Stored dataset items
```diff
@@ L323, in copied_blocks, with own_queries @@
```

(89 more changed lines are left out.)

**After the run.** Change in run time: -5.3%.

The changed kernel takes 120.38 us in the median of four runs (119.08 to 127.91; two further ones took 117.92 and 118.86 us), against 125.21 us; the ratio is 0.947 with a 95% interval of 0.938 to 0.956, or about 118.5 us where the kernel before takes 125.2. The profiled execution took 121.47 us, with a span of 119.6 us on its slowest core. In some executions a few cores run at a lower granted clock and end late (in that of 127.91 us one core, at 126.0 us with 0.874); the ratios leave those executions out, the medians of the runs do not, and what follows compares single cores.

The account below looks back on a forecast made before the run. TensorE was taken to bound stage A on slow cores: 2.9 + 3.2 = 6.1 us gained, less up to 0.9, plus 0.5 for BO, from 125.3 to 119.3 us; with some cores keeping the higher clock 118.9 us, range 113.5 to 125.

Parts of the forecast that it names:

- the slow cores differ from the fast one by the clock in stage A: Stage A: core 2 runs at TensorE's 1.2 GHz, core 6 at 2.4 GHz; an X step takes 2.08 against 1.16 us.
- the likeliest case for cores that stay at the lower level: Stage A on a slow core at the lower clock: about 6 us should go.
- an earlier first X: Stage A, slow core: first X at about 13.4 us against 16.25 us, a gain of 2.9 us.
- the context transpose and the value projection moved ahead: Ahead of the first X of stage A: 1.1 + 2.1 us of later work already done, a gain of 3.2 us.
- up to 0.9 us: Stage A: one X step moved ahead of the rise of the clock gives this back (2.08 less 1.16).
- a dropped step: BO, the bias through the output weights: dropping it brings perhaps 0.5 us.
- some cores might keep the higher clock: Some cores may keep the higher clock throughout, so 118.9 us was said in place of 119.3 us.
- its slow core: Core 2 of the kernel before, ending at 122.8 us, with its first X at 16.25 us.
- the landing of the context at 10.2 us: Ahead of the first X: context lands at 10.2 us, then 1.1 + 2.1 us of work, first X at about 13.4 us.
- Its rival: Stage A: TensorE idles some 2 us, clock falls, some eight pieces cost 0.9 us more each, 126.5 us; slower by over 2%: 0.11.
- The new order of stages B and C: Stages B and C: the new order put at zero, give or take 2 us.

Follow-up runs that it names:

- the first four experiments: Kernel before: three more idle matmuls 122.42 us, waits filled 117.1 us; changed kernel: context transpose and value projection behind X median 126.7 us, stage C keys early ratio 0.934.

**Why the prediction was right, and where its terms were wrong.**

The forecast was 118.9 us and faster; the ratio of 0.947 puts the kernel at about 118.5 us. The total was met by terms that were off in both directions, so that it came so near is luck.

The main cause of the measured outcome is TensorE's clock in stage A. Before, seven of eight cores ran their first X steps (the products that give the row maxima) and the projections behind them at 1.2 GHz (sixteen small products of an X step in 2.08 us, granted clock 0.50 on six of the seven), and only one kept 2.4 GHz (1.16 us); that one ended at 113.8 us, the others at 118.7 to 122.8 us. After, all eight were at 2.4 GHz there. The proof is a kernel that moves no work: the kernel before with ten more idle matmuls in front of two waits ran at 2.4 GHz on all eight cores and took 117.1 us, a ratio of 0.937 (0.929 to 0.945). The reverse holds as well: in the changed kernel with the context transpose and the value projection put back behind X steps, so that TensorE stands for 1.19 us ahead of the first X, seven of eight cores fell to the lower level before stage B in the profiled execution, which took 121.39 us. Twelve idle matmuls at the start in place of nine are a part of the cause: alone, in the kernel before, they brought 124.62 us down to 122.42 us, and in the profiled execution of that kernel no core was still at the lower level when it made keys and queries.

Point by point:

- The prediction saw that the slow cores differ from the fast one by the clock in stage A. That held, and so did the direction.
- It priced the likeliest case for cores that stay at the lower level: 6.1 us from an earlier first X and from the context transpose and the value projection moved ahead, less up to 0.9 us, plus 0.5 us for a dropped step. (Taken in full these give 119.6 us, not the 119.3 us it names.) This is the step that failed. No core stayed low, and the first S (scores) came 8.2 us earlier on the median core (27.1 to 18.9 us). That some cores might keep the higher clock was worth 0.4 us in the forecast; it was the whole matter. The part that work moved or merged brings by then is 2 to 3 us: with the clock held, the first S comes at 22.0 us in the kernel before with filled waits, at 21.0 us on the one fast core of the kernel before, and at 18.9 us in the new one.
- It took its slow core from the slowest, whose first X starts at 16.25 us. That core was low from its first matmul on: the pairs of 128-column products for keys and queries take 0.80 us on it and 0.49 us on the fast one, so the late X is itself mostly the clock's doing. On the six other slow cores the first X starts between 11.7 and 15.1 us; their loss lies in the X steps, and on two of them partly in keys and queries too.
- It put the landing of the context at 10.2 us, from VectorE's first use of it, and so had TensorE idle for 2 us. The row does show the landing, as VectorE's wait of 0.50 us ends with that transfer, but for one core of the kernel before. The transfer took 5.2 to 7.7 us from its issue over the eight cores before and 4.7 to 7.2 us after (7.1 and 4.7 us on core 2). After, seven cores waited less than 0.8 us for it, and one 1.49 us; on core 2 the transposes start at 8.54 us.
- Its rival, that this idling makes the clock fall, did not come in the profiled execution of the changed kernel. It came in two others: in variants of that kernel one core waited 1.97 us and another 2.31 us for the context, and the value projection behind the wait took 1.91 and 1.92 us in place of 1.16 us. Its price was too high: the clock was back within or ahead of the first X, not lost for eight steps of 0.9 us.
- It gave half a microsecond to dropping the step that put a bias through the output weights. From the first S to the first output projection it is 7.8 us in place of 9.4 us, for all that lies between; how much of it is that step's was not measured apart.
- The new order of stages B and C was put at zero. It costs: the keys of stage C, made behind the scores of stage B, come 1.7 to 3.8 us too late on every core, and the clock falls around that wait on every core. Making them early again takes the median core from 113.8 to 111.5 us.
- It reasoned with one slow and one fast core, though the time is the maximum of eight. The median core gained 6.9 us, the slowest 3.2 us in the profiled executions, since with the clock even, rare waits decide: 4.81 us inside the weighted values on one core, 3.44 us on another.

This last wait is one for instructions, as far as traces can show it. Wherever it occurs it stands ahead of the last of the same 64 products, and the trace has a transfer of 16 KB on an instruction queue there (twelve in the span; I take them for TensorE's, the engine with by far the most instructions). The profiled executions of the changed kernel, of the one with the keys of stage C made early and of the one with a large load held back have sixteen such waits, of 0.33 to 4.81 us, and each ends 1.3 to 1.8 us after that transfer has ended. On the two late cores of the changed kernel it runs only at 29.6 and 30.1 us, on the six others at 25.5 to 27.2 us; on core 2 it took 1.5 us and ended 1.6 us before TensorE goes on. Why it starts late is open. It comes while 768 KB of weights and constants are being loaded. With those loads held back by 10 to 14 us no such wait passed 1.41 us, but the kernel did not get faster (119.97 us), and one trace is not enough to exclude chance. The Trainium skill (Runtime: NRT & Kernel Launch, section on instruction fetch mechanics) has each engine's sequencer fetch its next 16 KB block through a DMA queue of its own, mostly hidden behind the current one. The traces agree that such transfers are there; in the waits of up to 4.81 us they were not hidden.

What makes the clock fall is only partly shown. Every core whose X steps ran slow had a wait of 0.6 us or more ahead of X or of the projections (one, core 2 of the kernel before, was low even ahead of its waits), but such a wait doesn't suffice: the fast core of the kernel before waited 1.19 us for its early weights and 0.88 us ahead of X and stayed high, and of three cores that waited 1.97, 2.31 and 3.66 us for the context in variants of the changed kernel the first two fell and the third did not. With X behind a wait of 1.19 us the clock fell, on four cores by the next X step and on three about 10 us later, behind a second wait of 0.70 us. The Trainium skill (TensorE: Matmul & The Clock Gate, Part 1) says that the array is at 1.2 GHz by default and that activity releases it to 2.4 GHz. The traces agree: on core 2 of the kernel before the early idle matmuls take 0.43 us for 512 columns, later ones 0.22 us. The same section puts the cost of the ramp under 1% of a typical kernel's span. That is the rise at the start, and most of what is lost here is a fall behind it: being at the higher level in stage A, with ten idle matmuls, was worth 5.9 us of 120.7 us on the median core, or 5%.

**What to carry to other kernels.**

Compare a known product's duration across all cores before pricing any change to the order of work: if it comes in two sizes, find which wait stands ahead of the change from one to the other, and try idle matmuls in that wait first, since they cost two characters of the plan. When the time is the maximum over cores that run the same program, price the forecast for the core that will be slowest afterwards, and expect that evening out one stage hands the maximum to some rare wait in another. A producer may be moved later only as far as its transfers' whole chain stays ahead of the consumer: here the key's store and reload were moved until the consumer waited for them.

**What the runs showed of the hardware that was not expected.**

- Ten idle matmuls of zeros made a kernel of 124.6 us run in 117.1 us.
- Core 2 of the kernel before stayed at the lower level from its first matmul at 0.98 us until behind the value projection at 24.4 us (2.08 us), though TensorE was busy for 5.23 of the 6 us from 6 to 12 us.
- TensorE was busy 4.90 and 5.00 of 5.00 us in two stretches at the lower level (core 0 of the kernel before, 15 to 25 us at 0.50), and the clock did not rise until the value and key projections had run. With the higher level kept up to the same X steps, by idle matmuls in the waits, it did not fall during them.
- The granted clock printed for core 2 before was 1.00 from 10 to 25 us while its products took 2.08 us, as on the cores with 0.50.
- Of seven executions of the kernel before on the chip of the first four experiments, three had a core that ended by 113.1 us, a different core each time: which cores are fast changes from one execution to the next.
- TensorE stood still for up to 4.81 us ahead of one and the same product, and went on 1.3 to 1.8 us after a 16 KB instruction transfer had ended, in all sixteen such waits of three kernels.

* **Exercise details**: Each line in the data that holds the string "falls" must be returned.

* **Response area**:
- Its rival: Stage A: TensorE idles some 2 us, clock falls, some eight pieces cost 0.9 us more each, 126.5 us; slower by over 2%: 0.11.
- The new order of stages B and C was put at zero. It costs: the keys of stage C, made behind the scores of stage B, come 1.7 to 3.8 us too late on every core, and the clock falls around that wait on every core. Making them early again takes the median core from 113.8 to 111.5 us.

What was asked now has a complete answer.